Born on March 21, 1949 in Tulsa, survived by her brother

Jimmie Lewis Gipson Jr. of Tulsa, sister Cathy Jean (Gipson) Stitt of Charlotte, NC, and husband of 46 years Gerard (Gerry) Mooney of Claremore. Her first stage production was “Cake and Sippin’ Whiskey” on NYC’s Theatre Row in 1984. It was later published by Dramatic Publishing.


Raised in and around Tulsa, Vicki had a special place in her heart for Avant, the home of her paternal grandparents, Edgar and Flora Gipson. She was their first grandchild, and they doted on her curly blond locks, blue eyes, and happy disposition. She attended several grammar schools in and around Oklahoma due to her father’s oil field work.


She and Gerry met in Tulsa in 1977. They subsequently moved to New York, where they wed at the 79th Street Boat Basin on August 12, 1979. She quickly became active in theatre. Working in development at The Writer’s Theatre, founded by Tom Fontana, she wrote several plays including “Armadillo Chili” and “Film at Eleven”.


Her monologue, “Sparrow”, about the Oklahoma City bombing, was performed by Patricia Neal in Dobbs Ferry, NY, in 1997. It was the featured piece in “Patchwork”, an evening of Vicki’s one-acts and monologues. “Sparrow” was also an entry in the prestigious Ensemble Studio Theatre’s One-act Festival in New York in 1997.

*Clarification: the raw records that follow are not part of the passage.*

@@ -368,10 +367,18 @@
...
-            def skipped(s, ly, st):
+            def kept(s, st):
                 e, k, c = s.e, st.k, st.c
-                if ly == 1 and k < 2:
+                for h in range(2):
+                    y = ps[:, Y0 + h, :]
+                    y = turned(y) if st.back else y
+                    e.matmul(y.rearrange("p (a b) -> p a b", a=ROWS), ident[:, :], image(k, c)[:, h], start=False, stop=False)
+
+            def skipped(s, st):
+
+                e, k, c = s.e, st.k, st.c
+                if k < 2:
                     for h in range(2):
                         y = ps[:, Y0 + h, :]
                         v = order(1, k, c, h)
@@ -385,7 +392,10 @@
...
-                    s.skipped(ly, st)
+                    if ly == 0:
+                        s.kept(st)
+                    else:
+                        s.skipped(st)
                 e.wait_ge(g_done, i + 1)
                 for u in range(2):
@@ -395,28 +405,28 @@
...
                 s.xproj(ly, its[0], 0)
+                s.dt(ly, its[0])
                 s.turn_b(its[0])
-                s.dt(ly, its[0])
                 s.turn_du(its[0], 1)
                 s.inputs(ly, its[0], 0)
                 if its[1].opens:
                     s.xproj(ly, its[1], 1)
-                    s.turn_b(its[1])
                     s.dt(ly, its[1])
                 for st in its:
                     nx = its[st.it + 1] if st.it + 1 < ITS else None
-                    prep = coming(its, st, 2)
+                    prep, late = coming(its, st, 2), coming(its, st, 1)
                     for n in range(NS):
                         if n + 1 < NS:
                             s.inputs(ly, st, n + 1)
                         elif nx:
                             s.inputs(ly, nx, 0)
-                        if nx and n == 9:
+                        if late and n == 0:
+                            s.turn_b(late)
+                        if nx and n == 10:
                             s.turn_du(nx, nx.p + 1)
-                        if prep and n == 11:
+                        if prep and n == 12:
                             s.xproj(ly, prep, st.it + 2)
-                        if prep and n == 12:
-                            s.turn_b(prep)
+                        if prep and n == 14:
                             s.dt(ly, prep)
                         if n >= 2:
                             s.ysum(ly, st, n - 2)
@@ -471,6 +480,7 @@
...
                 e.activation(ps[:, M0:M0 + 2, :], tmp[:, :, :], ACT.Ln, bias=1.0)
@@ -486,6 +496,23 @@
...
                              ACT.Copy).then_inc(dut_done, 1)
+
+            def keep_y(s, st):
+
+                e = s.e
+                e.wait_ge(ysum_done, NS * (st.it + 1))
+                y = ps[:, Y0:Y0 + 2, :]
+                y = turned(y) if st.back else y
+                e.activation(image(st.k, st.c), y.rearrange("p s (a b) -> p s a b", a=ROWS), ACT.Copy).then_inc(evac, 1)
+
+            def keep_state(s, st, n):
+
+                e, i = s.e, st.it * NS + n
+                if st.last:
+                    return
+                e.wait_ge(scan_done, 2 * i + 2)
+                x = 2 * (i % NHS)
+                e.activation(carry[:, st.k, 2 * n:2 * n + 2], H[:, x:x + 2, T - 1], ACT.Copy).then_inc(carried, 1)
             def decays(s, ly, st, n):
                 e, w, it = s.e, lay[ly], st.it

She went on to write The Broken Heart Land Trilogy, three interconnected plays about her own family in Tulsa in the years before and after statehood. The trilogy explores the destruction wrought by The Dawes Rolls, a Federal government plan to register native peoples. The three plays in the trilogy, “Hoop Jumper”, “Broken Heart Land”, and “Blood Boundary”, have all been produced in New York and Oklahoma City.


Plans to stage the entire trilogy in Claremore in 2021 were upended by the Covid 19 Pandemic. Work will continue on bringing The Broken Heart Land Trilogy to the stage.


There will be a memorial service on Monday, Dec. 1, 2025, at 2PM, at Rice Funeral Home, 631 E. Will Rogers Blvd., Claremore, OK.